Abstract:Recent advancements in vision-language models have enhanced performance by increasing the length of visual tokens, making them much longer than text tokens and significantly raising computational costs. However, we observe that the visual tokens generated by popular vision encoders, such as CLIP and SigLIP, contain significant redundancy. To address this, we introduce VisionZip, a simple yet effective method that selects a set of informative tokens for input to the language model, reducing visual token redundancy and improving efficiency while maintaining model performance. The proposed VisionZip can be widely applied to image and video understanding tasks and is well-suited for multi-turn dialogues in real-world scenarios, where previous methods tend to underperform. Experimental results show that VisionZip outperforms the previous state-of-the-art method by at least 5% performance gains across nearly all settings. Moreover, our method significantly enhances model inference speed, improving the prefilling time by 8x and enabling the LLaVA-Next 13B model to infer faster than the LLaVA-Next 7B model while achieving better results. Furthermore, we analyze the causes of this redundancy and encourage the community to focus on extracting better visual features rather than merely increasing token length. Our code is available at <a class="link-external link-https" href="https://github.com/dvlab-research/VisionZip" rel="external noopener nofollow">this https URL</a> .

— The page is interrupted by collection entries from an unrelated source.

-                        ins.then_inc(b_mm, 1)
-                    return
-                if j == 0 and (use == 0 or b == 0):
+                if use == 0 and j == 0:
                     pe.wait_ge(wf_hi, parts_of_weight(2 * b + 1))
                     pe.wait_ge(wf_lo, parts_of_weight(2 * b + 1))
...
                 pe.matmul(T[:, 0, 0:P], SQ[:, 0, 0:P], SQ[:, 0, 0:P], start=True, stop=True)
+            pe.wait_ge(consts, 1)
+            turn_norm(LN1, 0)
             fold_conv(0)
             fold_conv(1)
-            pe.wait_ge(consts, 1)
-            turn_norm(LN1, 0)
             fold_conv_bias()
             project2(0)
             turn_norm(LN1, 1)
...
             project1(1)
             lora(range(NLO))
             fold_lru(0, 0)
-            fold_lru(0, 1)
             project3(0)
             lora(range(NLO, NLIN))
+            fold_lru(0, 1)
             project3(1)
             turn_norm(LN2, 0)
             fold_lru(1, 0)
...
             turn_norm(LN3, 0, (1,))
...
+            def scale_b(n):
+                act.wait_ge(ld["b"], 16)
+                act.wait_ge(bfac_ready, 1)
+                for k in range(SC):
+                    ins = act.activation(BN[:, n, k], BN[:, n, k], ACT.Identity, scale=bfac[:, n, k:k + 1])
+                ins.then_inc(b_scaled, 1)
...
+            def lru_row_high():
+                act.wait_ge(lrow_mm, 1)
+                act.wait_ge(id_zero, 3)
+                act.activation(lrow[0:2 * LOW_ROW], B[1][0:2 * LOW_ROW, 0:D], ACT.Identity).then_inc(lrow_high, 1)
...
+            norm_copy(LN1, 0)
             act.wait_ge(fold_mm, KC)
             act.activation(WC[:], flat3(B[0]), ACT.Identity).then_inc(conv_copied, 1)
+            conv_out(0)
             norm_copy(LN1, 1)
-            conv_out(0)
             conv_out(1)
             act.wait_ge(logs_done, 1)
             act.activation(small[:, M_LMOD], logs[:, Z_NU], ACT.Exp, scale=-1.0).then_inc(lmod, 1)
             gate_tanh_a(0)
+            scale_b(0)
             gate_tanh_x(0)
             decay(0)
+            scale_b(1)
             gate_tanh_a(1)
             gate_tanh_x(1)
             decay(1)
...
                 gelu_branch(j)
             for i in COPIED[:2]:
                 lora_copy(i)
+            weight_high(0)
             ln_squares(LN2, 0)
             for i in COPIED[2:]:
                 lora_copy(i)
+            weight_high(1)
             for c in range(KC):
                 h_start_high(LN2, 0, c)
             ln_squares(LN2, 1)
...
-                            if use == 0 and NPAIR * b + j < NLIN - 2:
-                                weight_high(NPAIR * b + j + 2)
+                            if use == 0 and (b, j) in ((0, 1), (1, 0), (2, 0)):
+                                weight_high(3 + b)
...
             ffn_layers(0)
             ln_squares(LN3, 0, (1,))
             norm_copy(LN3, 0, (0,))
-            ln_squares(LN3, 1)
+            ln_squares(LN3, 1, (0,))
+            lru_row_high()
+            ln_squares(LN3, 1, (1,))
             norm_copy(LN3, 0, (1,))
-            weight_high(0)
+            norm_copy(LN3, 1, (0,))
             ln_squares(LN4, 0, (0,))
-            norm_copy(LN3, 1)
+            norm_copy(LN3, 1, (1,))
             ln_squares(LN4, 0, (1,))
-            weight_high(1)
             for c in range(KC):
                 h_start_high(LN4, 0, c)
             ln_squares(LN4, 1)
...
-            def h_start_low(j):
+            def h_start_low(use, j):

Computer Vision and Pattern Recognition,Artificial Intelligence,Computation and Language,Machine Learning
What problem does this paper attempt to address?
### What problem does this paper attempt to solve?
This paper aims to solve the problem of visual token redundancy in Vision - Language Models (VLMs). Specifically:
1. **High computational cost due to long visual tokens**: In recent years, increasing the length of visual tokens to improve the performance of VLMs has become a trend. For example, in LLaVA - 1.5, the number of visual tokens is 576, while in LLaVA - NeXT, a 672x672 image will generate more than 2,880 visual tokens. This makes the number of visual tokens far exceed the number of text tokens, resulting in significant computational and memory consumption.
2. **Visual token redundancy**: By analyzing the visual tokens generated by widely - used visual encoders such as CLIP and SigLIP, the authors found that most visual tokens receive very little attention, and only a few tokens contain a large amount of information. This means that the existing visual tokens have a large amount of redundancy. These redundancies not only increase the computational burden but may also affect the model's judgment as noise, leading to performance degradation.
### Solution
To address the above problems, the authors proposed the **VisionZip** method, whose main goals are:
- **Reduce visual token redundancy**: By selecting the most informative visual tokens, reduce the number of unnecessary tokens, thereby reducing computational and memory consumption.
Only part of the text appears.